Le président Donald Trump a déclaré que les États-Unis avaient obtenu des concessions de l'Iran sur les fronts nucléaire et géopolitique, signalant une préférence pour un règlement négocié alors qu'un nouveau sondage révèle que 58 % des électeurs américains estiment que la guerre n'a pas valu son coût.
« La déclaration de Trump sur les concessions marque un changement rhétorique significatif par rapport à la posture maximaliste antérieure de l'administration », a déclaré Elena Fischer, analyste en risques géopolitiques chez Edgen. « Cela suggère que Washington subit des pressions intérieures pour montrer des progrès avant les élections de mi-mandat de novembre. »
La Maison-Blanche a demandé 67 milliards de dollars de nouvelles dépenses fédérales pour couvrir les coûts de la guerre à ce jour, selon le FT. Un sondage national Focaldata réalisé pour le Financial Times du 26 au 30 juin a révélé que 44 % des électeurs inscrits estimaient que le conflit avait laissé les États-Unis dans une position plus faible face à l'Iran, contre 31 % qui estimaient qu'il avait renforcé la position de Washington. La cote d'approbation de Trump est tombée à 36 %, en baisse de deux points par rapport au mois précédent, tandis que les électeurs indépendants n'ont enregistré qu'une approbation de 21 % — une baisse de huit points.

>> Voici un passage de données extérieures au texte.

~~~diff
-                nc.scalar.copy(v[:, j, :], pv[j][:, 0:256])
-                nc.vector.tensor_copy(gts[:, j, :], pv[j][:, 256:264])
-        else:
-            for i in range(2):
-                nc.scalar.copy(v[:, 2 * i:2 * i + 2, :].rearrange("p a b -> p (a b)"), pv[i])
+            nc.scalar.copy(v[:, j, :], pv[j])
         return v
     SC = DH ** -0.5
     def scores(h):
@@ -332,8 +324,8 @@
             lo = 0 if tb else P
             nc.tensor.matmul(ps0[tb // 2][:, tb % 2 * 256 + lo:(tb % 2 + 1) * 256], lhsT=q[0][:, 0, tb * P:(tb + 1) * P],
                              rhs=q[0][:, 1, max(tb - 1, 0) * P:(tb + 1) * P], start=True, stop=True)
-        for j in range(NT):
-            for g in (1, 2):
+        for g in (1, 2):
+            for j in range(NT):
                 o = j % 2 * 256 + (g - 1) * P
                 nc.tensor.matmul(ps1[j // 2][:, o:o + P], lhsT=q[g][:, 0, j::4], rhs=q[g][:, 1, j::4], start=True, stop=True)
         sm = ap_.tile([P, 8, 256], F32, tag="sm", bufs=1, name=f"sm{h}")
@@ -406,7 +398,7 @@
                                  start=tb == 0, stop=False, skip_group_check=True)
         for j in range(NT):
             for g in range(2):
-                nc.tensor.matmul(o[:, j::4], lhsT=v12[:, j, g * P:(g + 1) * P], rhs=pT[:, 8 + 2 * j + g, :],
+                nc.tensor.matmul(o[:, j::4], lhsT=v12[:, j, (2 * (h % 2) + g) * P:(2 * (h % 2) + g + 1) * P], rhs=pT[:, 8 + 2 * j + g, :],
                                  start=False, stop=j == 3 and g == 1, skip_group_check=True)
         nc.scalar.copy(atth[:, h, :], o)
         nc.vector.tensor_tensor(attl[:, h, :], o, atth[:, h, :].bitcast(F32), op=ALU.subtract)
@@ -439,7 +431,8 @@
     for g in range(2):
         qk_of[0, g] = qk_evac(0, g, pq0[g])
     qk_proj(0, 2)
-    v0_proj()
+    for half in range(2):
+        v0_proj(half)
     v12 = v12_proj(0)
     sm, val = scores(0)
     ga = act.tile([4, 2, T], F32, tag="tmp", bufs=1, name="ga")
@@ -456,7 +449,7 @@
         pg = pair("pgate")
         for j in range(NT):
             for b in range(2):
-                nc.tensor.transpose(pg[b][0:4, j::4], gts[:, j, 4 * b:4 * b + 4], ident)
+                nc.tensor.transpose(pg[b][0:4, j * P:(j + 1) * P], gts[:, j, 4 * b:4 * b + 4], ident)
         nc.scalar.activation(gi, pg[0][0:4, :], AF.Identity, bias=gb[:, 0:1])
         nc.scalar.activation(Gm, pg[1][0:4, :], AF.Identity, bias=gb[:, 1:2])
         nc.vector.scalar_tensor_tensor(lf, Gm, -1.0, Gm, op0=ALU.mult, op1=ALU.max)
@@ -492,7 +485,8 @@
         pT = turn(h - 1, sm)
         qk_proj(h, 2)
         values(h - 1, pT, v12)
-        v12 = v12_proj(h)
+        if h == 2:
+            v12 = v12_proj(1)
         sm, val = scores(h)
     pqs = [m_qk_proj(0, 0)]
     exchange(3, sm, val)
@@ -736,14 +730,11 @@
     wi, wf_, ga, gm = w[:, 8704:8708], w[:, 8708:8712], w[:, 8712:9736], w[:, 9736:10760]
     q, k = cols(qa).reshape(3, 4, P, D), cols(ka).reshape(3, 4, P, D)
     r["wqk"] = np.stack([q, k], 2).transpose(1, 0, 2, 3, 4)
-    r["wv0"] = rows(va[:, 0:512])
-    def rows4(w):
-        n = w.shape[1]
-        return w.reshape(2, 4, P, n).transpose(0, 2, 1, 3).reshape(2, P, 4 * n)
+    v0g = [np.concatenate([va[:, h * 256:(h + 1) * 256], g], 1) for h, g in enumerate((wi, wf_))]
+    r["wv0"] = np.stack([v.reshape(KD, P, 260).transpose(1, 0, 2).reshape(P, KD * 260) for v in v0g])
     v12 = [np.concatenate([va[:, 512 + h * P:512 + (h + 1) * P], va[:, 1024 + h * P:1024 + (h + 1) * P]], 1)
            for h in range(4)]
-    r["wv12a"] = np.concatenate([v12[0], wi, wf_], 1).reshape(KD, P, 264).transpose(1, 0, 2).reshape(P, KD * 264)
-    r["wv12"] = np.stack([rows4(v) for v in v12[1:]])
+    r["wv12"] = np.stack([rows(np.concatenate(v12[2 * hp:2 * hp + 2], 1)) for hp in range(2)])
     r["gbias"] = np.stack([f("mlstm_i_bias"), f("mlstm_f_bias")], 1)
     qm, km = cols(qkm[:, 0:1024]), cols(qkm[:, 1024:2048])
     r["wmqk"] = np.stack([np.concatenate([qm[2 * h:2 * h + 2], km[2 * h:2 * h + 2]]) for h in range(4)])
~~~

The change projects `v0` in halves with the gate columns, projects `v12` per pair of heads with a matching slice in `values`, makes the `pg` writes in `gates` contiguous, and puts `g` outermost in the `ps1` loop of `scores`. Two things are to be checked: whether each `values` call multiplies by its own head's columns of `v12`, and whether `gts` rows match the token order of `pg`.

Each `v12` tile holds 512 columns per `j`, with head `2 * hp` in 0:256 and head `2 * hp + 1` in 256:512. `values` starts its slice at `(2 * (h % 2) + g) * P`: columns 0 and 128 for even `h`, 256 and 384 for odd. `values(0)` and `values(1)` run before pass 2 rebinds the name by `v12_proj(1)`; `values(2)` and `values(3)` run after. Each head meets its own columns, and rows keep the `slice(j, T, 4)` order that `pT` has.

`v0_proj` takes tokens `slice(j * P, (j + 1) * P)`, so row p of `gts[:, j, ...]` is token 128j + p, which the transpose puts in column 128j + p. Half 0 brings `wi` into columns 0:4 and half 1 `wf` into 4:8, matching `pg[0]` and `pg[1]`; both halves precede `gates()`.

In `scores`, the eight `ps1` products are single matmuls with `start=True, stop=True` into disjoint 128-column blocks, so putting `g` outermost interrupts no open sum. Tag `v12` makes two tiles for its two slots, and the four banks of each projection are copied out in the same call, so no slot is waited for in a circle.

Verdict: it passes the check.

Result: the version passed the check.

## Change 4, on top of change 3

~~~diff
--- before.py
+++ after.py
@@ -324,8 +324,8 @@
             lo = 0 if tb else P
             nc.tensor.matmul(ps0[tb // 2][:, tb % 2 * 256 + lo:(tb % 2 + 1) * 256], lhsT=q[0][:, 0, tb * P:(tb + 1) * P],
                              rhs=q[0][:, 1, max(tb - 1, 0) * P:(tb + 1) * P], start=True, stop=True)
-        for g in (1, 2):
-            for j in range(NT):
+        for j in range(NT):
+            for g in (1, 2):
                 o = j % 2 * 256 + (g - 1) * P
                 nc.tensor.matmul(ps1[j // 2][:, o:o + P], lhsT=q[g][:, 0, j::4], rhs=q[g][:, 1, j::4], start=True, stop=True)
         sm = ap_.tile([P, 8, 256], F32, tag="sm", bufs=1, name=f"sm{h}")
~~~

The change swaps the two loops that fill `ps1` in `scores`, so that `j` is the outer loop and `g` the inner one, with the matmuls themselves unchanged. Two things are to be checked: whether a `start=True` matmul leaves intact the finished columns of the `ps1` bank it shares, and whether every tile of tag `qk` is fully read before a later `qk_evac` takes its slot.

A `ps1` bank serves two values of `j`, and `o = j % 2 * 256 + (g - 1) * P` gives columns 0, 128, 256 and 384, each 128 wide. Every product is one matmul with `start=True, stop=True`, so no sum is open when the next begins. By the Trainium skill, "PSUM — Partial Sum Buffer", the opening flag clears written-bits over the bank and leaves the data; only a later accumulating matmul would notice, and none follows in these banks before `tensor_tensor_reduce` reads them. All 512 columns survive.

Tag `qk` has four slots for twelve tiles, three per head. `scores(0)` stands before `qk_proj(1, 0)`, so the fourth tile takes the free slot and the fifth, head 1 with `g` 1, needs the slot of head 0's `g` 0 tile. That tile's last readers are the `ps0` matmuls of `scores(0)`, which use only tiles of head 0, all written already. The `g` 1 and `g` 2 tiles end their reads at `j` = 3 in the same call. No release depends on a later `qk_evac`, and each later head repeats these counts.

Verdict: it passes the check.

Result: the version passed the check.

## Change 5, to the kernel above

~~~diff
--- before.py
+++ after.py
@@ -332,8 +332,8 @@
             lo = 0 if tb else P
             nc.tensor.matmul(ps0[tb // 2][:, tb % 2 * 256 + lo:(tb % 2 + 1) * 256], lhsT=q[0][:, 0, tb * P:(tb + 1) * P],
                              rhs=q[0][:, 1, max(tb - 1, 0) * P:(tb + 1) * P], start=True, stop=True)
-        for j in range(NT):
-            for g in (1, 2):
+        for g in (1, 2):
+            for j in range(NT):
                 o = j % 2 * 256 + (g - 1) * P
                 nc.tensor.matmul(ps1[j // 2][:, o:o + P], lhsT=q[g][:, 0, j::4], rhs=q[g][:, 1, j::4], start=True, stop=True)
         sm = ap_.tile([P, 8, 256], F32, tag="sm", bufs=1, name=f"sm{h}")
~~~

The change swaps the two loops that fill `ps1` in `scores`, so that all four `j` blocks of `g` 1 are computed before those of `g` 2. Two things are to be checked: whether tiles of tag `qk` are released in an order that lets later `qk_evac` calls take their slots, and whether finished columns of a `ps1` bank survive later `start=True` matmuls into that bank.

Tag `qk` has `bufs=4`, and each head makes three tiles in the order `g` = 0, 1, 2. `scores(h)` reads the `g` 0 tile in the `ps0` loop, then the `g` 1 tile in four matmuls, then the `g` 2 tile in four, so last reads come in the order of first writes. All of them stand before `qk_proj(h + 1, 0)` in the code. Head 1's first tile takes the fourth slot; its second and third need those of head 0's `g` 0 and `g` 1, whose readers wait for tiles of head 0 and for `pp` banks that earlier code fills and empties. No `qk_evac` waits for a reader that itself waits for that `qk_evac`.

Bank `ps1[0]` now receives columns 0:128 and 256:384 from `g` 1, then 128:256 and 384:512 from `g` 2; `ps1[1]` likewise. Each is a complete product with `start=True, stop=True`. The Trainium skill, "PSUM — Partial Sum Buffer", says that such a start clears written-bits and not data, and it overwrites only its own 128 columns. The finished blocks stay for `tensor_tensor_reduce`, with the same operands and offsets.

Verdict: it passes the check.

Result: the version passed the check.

Les concessions interviennent alors qu'un fragile cadre de cessez-le-feu de 60 jours, convenu le mois dernier, n'a pas encore déclenché de négociations nucléaires formelles. L'Iran a utilisé la pause pour consolider sa position autour du détroit d'Ormuz, qui transporte environ un cinquième des approvisionnements mondiaux de pétrole et de gaz naturel liquéfié. Téhéran considère cette voie maritime comme son principal levier de négociation et a signalé qu'il ne s'engagera sérieusement sur l'enrichissement de l'uranium que lorsque son contrôle sur le détroit sera accepté comme une nouvelle réalité.

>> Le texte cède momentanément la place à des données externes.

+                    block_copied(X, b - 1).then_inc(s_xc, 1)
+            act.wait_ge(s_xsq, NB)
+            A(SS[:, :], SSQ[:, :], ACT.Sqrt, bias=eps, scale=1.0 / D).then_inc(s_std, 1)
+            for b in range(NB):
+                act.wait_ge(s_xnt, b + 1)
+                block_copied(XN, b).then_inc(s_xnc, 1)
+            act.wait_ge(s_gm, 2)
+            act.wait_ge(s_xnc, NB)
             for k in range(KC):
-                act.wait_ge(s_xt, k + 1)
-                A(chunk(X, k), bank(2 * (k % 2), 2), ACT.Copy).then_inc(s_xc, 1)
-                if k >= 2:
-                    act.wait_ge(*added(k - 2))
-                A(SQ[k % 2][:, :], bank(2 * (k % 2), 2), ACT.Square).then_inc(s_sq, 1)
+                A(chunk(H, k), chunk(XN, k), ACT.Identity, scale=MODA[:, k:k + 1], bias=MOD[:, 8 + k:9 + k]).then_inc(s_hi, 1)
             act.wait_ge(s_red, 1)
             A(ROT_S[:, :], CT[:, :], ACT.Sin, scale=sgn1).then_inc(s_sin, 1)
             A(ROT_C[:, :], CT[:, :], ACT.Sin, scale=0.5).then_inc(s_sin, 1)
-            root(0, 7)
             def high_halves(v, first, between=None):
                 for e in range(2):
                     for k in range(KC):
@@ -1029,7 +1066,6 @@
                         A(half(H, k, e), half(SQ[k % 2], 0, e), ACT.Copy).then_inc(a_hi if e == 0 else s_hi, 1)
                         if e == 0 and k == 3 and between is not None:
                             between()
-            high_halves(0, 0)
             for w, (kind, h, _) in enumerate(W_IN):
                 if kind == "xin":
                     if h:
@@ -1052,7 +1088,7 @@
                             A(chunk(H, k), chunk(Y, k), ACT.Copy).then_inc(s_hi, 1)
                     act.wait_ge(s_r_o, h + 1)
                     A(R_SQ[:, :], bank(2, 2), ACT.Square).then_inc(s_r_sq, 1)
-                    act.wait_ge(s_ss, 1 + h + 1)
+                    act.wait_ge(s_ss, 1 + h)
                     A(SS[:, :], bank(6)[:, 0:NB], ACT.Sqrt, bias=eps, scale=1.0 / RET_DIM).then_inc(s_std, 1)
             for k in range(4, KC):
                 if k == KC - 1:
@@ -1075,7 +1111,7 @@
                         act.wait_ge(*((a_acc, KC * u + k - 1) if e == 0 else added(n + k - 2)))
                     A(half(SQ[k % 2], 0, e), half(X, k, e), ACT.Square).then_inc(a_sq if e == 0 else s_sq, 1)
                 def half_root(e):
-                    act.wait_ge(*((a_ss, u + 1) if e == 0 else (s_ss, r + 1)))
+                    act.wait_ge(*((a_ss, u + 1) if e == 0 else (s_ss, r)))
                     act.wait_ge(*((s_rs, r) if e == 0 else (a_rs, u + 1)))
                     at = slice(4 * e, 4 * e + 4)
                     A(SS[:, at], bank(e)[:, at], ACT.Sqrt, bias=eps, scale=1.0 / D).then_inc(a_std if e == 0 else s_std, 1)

Le levier d'Ormuz de l'Iran redessine la table des négociations
Les responsables iraniens ont délibérément ralenti l'horloge diplomatique, selon des diplomates régionaux et des analystes cités par Reuters, cherchant à verrouiller les gains de guerre avant de s'attaquer au dossier nucléaire. Le président du Parlement, Mohammad Bagher Qalibaf, a qualifié le détroit de « notre plus grand outil de pouvoir » et d'une « bénédiction divine » que l'Iran ne lâchera pas.
« Les Iraniens savent que le président Trump veut se retirer ; il veut passer à autre chose », a déclaré Alan Eyre, ancien diplomate américain spécialiste de l'Iran, à Reuters. « Ils savent qu'ils peuvent le faire pression parce que le temps joue en leur faveur. »

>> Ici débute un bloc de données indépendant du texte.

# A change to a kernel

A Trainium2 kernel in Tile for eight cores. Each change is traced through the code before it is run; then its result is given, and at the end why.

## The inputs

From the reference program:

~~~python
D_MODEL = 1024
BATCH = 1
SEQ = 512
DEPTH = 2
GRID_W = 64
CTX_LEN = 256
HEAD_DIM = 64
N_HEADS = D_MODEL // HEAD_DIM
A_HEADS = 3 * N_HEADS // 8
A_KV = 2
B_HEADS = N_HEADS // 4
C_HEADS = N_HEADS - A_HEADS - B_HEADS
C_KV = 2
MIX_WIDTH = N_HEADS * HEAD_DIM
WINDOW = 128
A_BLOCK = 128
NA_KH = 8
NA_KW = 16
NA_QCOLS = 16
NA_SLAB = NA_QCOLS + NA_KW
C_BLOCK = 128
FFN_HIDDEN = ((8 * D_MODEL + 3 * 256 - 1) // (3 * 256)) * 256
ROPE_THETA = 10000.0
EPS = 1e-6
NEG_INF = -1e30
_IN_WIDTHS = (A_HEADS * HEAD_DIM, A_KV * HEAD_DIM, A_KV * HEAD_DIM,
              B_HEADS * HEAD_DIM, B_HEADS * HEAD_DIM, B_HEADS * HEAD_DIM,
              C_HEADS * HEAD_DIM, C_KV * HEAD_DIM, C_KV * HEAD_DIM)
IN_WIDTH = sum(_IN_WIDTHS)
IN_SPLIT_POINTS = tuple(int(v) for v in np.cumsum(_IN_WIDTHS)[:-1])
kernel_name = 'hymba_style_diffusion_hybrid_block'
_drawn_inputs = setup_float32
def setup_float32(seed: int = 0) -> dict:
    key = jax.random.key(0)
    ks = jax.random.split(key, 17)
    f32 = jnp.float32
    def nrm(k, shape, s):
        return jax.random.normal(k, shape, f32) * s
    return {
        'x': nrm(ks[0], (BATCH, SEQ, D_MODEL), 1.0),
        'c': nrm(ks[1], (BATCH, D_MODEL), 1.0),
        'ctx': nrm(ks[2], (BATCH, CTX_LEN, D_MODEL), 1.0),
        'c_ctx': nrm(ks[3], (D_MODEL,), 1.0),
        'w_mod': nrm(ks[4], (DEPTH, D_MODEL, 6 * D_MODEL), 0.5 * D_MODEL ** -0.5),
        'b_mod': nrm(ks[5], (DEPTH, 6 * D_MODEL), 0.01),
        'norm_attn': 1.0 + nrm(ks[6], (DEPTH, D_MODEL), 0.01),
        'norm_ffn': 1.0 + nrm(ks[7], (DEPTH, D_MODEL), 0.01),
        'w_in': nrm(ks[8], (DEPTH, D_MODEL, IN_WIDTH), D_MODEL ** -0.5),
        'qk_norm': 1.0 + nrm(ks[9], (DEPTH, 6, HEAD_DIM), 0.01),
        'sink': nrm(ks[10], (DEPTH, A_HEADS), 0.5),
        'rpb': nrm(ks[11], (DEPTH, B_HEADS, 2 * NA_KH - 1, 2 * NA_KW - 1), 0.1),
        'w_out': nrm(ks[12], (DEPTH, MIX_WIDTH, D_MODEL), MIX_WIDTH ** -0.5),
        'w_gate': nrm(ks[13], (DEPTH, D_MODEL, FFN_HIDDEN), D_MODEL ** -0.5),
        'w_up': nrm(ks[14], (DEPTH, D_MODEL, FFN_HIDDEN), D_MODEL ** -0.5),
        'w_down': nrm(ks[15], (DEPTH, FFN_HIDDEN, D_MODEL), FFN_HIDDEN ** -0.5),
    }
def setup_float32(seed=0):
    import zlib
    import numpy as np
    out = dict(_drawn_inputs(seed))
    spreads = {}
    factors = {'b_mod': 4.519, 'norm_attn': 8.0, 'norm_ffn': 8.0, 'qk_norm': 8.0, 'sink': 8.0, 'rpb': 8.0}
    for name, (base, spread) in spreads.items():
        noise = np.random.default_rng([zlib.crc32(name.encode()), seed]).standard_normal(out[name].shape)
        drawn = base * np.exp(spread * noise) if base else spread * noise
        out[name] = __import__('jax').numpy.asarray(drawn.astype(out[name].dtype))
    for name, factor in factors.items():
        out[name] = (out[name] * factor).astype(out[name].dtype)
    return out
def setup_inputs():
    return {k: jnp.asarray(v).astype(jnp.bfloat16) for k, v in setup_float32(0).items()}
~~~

La dernière fois que les États-Unis ont fait face à une impasse comparable autour d'un point d'étranglement stratégique — les attaques d'Abqaiq-Khurais en 2019 contre les installations de Saudi Aramco — le Brent a bondi de 15 % en une seule séance avant de se stabiliser après le déploiement de forces américaines supplémentaires. Cette fois, le détroit d'Ormuz est resté ouvert selon des conditions iraniennes de facto, les États du Golfe attendant de voir si Washington peut inverser la nouvelle réalité.
La politique intérieure resserre l'échéance
Le sondage du FT souligne le coût politique du conflit pour Trump. Les démocrates détiennent une avance de six points sur le scrutin générique du Congrès, 44 % contre 38 %, à quatre mois des élections de mi-mandat. Deux tiers des électeurs ont estimé que le mémorandum d'entente américano-iranien ne ferait que peu ou pas de différence pour la stabilité régionale, tandis qu'un cinquième seulement a estimé qu'il mènerait à la paix.
Aaron David Miller, ancien négociateur américain pour le Moyen-Orient, a déclaré à Reuters que l'échéance de 60 jours pour un accord final était « toujours une fantaisie ». Selon lui, l'Iran n'abordera le dossier nucléaire que lorsqu'il sera confiant que le nouveau statu quo autour d'Ormuz a été accepté et que des progrès significatifs auront été réalisés pour débloquer des milliards de dollars d'avoirs gelés.
Pour les marchés, un accord confirmé pourrait réduire la prime de risque géopolitique intégrée dans les prix du pétrole brut, qui sont restés élevés depuis le début du conflit avec les frappes américaines et israéliennes le 28 février. Une désescalade durable stimulerait également probablement les actions et réduirait la demande de valeurs refuges comme l'or, tandis que les secteurs de l'énergie et de la défense pourraient faire face à des vents contraires liés à la réduction des anticipations de conflit.